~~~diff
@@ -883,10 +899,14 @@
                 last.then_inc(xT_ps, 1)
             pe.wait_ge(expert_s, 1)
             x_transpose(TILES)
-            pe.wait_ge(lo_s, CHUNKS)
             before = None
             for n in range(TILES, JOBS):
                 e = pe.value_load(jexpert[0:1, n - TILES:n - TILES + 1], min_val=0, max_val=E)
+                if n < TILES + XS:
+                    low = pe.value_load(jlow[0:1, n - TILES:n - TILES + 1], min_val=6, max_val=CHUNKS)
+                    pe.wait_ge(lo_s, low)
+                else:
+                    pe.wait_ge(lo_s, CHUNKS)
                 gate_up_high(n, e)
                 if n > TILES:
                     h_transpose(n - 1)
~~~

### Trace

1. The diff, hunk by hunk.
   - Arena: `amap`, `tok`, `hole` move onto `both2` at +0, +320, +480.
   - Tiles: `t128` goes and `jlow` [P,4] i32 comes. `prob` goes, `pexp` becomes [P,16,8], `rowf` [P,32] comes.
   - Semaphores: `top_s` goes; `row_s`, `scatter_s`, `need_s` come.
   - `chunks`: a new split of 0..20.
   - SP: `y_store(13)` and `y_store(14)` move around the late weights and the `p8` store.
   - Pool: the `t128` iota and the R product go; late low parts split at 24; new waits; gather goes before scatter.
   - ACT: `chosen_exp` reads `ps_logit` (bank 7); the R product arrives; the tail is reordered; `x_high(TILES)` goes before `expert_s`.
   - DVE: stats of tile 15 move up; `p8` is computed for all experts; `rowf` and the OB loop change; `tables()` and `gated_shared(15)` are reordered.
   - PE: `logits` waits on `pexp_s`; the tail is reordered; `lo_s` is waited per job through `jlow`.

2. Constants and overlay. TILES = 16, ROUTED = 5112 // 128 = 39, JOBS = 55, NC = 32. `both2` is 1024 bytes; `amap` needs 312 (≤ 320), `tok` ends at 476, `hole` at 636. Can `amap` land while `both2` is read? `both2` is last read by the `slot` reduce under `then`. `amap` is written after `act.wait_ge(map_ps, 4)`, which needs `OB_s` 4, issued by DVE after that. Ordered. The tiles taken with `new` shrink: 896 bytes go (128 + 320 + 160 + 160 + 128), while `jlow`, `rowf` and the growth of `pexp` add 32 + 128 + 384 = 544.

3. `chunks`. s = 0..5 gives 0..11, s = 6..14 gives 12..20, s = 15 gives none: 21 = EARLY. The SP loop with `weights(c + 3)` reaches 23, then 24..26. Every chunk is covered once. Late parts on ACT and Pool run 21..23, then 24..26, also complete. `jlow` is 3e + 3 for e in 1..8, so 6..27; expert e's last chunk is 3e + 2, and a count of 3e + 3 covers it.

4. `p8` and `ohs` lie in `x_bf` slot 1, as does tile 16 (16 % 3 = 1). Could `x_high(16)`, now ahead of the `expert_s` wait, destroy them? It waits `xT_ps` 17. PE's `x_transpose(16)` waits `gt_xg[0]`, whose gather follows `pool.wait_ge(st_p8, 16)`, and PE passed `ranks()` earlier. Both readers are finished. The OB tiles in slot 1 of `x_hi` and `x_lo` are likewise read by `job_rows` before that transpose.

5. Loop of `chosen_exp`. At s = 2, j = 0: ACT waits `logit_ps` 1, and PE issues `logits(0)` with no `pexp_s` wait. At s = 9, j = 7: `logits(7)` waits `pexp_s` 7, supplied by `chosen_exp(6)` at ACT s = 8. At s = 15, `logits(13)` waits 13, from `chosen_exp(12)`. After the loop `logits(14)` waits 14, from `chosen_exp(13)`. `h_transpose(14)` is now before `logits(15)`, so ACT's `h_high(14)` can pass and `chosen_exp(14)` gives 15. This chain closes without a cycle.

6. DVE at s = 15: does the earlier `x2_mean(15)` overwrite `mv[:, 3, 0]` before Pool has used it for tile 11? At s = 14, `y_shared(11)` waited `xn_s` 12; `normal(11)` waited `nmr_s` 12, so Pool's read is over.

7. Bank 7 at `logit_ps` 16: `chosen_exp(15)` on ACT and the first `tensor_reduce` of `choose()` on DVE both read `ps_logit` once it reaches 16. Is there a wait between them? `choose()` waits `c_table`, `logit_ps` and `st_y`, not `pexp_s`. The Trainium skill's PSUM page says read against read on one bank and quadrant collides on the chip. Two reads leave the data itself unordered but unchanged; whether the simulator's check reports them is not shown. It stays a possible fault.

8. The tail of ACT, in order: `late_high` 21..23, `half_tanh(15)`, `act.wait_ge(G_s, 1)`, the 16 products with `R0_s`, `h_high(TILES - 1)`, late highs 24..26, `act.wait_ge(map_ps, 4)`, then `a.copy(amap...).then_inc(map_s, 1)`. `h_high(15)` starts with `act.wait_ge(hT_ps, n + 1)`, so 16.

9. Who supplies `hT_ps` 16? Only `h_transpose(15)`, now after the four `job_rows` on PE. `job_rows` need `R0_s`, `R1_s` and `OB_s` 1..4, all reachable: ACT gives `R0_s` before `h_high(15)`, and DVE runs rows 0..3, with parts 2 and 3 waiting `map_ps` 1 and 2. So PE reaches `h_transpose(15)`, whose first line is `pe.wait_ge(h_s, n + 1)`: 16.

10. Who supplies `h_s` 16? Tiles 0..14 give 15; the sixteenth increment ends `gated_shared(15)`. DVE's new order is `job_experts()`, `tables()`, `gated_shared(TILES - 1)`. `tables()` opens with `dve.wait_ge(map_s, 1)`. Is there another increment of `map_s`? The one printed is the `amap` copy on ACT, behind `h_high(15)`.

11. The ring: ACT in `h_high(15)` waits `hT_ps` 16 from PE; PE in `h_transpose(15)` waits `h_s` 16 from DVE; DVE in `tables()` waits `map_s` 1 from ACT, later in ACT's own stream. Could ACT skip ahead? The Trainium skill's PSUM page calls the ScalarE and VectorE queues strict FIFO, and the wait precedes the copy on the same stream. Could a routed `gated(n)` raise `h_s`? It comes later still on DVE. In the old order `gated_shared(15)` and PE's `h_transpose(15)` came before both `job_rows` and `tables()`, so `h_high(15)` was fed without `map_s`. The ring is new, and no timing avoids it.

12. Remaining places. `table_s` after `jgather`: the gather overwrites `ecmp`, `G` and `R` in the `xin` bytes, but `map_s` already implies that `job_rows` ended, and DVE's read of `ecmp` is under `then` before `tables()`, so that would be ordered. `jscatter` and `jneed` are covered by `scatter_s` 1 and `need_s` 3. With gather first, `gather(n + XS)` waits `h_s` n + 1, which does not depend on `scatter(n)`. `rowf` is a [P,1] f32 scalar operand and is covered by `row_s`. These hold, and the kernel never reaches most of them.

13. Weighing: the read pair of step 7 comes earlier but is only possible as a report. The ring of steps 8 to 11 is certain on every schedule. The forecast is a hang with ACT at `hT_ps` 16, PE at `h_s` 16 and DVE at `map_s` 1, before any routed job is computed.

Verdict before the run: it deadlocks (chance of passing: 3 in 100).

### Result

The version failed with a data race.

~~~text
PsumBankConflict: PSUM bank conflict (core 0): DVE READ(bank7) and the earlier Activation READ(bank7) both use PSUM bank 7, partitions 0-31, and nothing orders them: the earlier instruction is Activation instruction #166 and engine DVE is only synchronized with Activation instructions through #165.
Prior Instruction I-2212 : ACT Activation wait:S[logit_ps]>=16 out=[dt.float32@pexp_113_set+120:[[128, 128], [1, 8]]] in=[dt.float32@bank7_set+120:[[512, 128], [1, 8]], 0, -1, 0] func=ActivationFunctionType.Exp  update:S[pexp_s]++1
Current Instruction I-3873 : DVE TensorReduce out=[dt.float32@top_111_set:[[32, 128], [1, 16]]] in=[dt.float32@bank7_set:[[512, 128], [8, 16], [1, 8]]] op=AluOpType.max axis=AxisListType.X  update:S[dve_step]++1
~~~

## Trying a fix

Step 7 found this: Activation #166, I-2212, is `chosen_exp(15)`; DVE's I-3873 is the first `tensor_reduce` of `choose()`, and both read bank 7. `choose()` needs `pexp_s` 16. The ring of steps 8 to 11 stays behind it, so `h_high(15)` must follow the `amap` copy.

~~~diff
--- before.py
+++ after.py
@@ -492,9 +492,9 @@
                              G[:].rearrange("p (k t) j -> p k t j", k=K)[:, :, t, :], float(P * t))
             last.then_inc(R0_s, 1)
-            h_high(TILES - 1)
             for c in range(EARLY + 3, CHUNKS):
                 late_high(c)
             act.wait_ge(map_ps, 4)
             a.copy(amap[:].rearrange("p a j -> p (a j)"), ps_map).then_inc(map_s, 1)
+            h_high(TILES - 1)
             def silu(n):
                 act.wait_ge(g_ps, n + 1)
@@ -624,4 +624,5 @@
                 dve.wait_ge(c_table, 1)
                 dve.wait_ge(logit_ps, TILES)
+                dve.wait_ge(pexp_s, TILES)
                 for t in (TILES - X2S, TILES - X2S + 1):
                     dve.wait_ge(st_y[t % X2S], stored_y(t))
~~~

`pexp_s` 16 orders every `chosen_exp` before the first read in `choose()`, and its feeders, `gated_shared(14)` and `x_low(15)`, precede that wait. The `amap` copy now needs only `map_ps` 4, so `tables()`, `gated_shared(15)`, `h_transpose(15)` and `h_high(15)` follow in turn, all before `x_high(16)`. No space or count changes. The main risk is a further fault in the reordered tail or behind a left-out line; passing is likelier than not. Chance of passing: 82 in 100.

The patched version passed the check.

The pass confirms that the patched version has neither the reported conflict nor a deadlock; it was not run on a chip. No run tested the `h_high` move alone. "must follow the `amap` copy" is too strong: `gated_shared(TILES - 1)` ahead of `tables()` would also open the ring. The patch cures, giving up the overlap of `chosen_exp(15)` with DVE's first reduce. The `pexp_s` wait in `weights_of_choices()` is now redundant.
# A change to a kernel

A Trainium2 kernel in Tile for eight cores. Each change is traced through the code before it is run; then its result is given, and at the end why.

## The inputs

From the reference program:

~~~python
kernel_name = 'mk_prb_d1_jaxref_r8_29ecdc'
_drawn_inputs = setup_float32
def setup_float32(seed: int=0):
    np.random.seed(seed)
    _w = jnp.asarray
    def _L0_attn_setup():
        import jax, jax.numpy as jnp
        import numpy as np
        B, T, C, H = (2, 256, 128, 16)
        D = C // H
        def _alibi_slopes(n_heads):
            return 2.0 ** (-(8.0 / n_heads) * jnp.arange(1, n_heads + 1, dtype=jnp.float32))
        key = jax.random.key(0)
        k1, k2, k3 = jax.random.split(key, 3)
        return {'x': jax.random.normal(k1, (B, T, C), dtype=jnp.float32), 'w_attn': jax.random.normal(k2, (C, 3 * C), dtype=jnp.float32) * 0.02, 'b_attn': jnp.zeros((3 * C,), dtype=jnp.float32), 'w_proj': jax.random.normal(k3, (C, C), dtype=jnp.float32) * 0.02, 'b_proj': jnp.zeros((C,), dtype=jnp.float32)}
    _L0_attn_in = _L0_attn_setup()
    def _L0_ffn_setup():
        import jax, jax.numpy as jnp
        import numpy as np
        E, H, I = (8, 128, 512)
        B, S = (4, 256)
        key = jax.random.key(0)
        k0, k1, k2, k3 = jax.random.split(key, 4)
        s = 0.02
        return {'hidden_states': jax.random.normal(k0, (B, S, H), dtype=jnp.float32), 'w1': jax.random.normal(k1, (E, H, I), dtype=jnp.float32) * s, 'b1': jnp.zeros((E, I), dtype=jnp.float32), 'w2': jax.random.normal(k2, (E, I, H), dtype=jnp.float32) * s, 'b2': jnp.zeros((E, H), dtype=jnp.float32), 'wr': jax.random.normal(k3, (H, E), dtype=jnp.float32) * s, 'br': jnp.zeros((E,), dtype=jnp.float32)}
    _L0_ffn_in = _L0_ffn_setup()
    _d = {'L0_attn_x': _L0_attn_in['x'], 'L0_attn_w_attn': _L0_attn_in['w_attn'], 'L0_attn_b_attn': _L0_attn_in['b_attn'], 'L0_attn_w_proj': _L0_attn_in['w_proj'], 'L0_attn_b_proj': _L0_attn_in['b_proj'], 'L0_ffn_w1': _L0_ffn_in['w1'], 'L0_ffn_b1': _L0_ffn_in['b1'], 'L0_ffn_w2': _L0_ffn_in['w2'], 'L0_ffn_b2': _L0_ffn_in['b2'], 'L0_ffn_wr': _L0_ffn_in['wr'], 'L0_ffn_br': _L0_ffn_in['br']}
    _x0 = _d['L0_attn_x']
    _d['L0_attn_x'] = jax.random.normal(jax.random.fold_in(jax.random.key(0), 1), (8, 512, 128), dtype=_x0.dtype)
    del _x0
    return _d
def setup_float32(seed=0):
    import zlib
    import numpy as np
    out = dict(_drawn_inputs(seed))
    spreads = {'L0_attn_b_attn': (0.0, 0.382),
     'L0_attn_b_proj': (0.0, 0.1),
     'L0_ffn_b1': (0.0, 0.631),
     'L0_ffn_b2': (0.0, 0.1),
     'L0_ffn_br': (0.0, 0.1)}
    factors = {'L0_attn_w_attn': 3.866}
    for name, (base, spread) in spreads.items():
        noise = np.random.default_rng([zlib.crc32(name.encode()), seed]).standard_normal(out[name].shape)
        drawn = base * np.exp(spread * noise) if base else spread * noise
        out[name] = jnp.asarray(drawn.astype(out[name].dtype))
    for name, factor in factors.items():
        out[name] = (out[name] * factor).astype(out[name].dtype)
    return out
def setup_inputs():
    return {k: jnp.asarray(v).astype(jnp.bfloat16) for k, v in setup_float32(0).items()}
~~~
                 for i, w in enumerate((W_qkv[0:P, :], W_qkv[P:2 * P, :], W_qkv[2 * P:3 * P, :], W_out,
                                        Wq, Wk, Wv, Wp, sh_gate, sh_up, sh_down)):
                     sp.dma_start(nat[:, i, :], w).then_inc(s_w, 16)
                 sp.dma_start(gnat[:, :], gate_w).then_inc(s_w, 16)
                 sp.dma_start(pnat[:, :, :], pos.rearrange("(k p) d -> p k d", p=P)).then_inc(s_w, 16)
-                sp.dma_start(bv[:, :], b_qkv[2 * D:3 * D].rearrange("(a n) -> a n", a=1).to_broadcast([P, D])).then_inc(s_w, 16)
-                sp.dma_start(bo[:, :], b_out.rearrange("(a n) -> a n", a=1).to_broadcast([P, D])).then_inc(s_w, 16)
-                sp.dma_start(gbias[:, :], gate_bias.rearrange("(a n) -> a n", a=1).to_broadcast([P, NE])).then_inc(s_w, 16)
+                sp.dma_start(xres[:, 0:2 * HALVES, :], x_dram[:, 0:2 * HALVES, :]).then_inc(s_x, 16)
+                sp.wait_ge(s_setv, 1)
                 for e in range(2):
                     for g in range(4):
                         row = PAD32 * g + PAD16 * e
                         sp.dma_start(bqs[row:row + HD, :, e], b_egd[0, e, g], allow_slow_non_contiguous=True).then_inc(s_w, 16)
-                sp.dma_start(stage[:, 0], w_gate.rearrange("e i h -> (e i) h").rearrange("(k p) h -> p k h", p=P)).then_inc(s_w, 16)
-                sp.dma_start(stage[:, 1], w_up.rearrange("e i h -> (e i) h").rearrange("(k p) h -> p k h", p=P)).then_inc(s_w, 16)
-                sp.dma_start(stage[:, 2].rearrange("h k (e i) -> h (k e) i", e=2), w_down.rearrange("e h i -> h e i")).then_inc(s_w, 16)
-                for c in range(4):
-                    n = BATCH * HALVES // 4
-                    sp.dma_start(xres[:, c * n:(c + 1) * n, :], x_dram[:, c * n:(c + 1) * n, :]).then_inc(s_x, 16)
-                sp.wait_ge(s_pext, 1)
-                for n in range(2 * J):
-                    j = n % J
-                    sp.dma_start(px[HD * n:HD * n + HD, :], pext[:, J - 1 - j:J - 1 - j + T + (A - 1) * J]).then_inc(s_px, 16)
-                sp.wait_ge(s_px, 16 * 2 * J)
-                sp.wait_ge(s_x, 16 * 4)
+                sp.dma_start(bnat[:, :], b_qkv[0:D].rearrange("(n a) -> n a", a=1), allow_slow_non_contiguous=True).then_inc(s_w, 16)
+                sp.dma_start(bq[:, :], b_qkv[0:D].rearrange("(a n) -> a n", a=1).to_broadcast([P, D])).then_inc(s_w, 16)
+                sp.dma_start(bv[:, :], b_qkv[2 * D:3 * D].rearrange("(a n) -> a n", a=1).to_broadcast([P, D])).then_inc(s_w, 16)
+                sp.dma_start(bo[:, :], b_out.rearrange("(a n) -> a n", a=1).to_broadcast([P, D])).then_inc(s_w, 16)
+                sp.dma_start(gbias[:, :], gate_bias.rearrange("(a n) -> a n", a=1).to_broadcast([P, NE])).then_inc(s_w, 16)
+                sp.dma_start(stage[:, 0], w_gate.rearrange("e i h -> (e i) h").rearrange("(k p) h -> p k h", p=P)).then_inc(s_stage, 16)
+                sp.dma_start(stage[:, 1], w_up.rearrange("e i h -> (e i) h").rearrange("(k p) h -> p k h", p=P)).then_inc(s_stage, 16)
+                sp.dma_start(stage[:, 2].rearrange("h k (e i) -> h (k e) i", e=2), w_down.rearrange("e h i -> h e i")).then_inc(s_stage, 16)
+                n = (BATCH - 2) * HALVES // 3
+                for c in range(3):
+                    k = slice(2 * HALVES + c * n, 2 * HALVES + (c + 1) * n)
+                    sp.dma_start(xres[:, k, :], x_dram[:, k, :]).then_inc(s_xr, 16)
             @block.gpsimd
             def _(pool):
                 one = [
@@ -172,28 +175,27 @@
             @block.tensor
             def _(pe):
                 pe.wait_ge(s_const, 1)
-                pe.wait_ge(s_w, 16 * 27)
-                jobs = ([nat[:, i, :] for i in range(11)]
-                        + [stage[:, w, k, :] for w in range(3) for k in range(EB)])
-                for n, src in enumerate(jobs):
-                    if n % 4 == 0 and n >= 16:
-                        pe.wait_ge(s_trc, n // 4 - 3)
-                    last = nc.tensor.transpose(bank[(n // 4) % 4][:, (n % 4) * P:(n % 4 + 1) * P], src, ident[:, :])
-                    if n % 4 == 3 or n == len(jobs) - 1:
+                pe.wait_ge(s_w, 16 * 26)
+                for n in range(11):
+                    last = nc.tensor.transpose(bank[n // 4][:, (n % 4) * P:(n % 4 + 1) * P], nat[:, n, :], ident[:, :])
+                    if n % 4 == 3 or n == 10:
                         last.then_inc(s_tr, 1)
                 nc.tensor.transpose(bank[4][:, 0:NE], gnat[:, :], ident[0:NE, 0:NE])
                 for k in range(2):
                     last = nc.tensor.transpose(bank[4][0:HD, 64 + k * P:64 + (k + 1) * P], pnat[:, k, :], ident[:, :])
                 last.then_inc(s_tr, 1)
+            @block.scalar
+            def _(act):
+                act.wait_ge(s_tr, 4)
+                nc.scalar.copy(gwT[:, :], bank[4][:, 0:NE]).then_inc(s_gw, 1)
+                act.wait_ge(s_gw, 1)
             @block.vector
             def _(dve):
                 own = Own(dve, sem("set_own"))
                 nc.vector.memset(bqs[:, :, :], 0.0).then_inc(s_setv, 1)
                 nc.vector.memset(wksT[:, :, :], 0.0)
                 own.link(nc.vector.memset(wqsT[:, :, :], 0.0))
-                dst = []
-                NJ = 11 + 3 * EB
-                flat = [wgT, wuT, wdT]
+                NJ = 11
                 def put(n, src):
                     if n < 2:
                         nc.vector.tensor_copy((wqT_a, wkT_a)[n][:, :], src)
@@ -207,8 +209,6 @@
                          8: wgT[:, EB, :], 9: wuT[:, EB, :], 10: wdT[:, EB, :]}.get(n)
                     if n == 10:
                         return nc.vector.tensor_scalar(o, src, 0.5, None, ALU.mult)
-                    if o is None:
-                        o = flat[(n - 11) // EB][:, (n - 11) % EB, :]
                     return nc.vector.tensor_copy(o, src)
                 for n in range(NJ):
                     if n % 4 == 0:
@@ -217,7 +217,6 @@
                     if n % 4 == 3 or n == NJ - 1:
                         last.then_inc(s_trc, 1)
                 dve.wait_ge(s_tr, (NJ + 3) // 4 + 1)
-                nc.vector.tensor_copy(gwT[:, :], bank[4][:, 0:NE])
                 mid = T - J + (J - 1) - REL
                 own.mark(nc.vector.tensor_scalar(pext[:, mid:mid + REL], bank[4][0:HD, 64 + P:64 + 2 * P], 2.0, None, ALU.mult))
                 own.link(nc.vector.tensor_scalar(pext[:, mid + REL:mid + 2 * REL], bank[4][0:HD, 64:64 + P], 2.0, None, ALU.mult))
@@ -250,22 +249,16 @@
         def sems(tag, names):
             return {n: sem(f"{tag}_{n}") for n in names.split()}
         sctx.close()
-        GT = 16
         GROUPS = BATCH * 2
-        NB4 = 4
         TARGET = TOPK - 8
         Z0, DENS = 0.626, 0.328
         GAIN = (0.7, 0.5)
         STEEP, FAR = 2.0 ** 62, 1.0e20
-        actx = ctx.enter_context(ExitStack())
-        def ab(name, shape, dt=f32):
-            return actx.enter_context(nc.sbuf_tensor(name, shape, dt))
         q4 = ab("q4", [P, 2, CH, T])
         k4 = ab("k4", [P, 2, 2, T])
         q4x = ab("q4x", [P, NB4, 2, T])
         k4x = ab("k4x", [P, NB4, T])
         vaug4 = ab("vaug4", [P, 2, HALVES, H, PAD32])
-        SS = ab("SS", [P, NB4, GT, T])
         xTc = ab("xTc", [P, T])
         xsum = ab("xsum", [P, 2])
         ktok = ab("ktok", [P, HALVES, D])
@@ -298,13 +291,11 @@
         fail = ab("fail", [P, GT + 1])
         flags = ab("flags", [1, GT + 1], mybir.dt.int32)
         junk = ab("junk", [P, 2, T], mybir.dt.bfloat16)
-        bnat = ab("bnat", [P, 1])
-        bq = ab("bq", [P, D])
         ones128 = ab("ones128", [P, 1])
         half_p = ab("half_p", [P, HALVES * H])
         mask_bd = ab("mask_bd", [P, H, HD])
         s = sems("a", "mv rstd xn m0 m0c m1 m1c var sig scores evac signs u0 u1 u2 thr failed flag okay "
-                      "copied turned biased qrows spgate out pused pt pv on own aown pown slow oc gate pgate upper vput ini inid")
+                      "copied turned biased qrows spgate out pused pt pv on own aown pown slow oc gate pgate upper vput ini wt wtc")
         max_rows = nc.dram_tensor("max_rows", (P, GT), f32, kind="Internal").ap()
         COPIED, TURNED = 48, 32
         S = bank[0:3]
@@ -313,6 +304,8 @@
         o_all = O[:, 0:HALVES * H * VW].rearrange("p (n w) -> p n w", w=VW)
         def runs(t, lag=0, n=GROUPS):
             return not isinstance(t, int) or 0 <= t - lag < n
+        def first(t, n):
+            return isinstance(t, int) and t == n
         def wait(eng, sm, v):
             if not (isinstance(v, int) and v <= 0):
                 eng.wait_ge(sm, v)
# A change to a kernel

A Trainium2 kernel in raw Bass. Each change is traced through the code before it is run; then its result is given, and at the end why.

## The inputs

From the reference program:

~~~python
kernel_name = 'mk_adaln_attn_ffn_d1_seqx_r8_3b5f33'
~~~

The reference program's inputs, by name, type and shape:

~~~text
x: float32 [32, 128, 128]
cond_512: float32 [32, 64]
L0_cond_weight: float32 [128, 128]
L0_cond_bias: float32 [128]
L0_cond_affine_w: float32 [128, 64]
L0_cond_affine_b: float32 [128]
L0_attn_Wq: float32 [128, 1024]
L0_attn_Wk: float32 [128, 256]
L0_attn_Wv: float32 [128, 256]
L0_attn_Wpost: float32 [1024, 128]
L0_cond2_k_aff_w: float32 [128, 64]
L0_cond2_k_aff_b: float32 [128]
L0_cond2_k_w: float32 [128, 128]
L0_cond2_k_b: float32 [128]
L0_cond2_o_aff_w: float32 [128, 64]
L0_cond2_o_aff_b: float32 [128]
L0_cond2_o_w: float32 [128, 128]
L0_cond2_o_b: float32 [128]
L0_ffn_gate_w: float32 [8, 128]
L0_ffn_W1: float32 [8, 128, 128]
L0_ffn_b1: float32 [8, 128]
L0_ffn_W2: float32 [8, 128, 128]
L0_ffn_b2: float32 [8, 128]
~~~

PROBLEM STATEMENT
Some lines in the material contain "waited". Show all of them.

SOLUTION FOR THIS TASK
   - PE: `logits` waits on `pexp_s`; the tail is reordered; `lo_s` is waited per job through `jlow`.
6. DVE at s = 15: does the earlier `x2_mean(15)` overwrite `mv[:, 3, 0]` before Pool has used it for tile 11? At s = 14, `y_shared(11)` waited `xn_s` 12; `normal(11)` waited `nmr_s` 12, so Pool's read is over.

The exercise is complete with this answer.